I’ve been using Triton a lot lately to make sense of heavily obfuscated code. The ability to translate a symbolic “trace” into an LLVM bitcode listing is super useful. You can do a lot of optimizations from there easily to recover the original code:

https://github.com/JonathanSalwan/Triton/wiki

__alexander · 2024-08-27T22:18:14 1724797094

Your deobfuscating process would make a good blog post :)

rurban · 2024-08-28T05:10:48 1724821848

Yes, we do. Fuzzing takes forever and only finds errors by luck, whilst with cbmc you'll find all errors within short loops (=data).

Klee is dead for years.

Both needs extra setup, but my make verify targets are still much easier to setup and run, than make fuzz.

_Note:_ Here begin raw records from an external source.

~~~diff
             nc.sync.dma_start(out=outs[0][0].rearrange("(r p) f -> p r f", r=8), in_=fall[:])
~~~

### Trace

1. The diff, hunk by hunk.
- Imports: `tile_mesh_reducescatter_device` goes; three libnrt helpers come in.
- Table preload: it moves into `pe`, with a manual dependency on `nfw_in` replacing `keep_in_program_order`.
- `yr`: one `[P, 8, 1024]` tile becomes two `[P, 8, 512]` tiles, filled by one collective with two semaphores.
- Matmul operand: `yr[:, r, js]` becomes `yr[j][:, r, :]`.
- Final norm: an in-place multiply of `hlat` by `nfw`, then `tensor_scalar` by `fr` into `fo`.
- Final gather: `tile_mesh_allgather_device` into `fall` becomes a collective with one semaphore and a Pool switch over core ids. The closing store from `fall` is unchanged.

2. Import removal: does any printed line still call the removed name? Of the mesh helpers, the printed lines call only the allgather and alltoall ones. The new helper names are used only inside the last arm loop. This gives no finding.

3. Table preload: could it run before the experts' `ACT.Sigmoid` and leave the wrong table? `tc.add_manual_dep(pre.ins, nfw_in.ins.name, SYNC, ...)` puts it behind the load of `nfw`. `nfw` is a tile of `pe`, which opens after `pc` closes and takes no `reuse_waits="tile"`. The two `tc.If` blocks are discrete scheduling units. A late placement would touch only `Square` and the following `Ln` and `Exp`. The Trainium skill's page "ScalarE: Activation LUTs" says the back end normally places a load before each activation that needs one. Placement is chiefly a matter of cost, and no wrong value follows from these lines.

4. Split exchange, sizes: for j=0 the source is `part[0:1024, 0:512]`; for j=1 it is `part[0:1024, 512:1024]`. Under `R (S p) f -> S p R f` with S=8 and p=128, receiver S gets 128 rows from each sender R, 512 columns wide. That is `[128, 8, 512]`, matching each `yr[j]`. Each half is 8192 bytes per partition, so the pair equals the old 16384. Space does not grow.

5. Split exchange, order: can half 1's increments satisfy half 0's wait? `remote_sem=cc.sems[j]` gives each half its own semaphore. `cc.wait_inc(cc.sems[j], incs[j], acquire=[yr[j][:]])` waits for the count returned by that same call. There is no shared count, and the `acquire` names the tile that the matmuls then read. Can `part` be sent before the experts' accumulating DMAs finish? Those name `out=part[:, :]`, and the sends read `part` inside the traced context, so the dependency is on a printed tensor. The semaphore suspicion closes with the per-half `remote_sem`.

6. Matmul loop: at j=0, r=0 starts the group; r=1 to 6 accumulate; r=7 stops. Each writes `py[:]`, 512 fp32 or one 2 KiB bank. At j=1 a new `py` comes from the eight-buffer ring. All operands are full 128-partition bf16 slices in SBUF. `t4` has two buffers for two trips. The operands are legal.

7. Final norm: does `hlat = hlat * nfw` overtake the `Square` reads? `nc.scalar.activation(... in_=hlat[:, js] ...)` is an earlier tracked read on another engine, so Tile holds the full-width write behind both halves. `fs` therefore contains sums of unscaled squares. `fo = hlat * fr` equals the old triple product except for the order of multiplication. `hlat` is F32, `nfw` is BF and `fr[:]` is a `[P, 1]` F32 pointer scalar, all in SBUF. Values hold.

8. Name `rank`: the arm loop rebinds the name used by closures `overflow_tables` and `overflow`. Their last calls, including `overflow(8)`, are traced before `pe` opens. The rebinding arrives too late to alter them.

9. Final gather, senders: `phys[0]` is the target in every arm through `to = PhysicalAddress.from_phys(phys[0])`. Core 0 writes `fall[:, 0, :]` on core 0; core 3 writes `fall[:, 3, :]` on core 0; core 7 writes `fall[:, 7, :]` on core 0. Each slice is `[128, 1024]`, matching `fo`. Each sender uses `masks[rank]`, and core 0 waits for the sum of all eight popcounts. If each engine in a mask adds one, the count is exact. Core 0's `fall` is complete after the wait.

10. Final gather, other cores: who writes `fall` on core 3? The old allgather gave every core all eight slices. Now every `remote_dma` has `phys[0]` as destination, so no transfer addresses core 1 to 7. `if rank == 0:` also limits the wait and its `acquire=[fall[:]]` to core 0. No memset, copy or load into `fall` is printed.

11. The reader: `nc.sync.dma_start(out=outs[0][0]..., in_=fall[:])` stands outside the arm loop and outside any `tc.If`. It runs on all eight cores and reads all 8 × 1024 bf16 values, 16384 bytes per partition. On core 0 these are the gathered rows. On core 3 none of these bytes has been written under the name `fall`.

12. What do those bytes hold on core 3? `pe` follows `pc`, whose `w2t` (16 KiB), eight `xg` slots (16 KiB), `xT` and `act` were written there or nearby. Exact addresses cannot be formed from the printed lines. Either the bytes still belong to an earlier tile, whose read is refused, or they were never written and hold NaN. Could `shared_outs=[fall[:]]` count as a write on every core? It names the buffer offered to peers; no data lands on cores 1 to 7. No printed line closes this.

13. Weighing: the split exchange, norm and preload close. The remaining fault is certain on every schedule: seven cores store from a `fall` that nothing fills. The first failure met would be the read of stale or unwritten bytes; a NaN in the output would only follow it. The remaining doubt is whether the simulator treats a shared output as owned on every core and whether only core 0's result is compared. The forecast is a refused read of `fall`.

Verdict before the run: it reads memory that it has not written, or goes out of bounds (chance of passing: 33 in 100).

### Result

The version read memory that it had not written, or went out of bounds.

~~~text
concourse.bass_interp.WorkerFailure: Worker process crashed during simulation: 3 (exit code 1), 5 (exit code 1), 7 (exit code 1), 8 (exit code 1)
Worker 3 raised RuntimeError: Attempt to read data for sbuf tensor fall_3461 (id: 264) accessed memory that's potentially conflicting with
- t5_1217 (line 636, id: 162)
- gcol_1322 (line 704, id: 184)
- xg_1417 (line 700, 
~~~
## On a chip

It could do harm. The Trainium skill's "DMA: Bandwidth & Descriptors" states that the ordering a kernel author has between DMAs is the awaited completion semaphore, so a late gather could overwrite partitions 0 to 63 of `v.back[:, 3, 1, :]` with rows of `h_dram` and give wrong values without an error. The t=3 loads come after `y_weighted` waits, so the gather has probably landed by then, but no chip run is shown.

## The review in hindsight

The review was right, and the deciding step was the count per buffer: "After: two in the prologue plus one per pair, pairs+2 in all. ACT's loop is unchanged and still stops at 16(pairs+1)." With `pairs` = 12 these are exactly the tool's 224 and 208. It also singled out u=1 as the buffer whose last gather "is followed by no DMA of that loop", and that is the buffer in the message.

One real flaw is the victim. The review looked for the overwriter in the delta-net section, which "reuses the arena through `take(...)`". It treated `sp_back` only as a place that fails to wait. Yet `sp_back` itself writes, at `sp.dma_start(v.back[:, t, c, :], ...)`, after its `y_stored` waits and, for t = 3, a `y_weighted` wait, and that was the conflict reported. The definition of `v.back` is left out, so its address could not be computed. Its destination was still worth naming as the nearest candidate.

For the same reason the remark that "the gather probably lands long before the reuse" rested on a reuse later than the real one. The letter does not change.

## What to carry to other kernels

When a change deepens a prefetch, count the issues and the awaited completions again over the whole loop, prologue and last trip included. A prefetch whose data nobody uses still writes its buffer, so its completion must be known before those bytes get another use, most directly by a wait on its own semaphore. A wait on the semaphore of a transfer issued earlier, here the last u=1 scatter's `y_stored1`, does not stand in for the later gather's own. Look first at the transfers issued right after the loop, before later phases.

angry_octet · 2024-08-28T10:58:00 1724842680

That's funny, I recently went to a talk by Cristian Cadar about developments in KLEE and it seems very much alive. Perhaps you are talking through your hat.

rurban · 2024-08-28T12:34:02 1724848442

good to hear. I thought it's dead (llvm 4.7 only)

anonymousDan · 2024-08-28T08:26:35 1724833595

CBMC is a model checker though right, not a symbolic execution engine? Or do you feel for all intents and purposes there is no difference?

rurban · 2024-08-28T12:34:49 1724848489

It's the very same symbolic execution engine as klee, which just a bit more features, and a bit simpler to use.

drdrey · 2024-08-27T21:48:23 1724795303

does Kani count?

https://github.com/model-checking/kani

PartiallyTyped · 2024-08-28T01:07:12 1724807232

It should! Kani’s used by AWS’ Firecracker hypervisor.

topazas · 2024-08-27T21:35:15 1724794515

I would like to - but unable to find any libraries / engines that would function in a some sort of 'mocked' environment. for example - i need to cover all execution paths for only single function with high cyclomatic complexity, given all other stuff is mocked. Maybe it would be called unit test mix with se. also for dynamic languages such as php/python/ruby.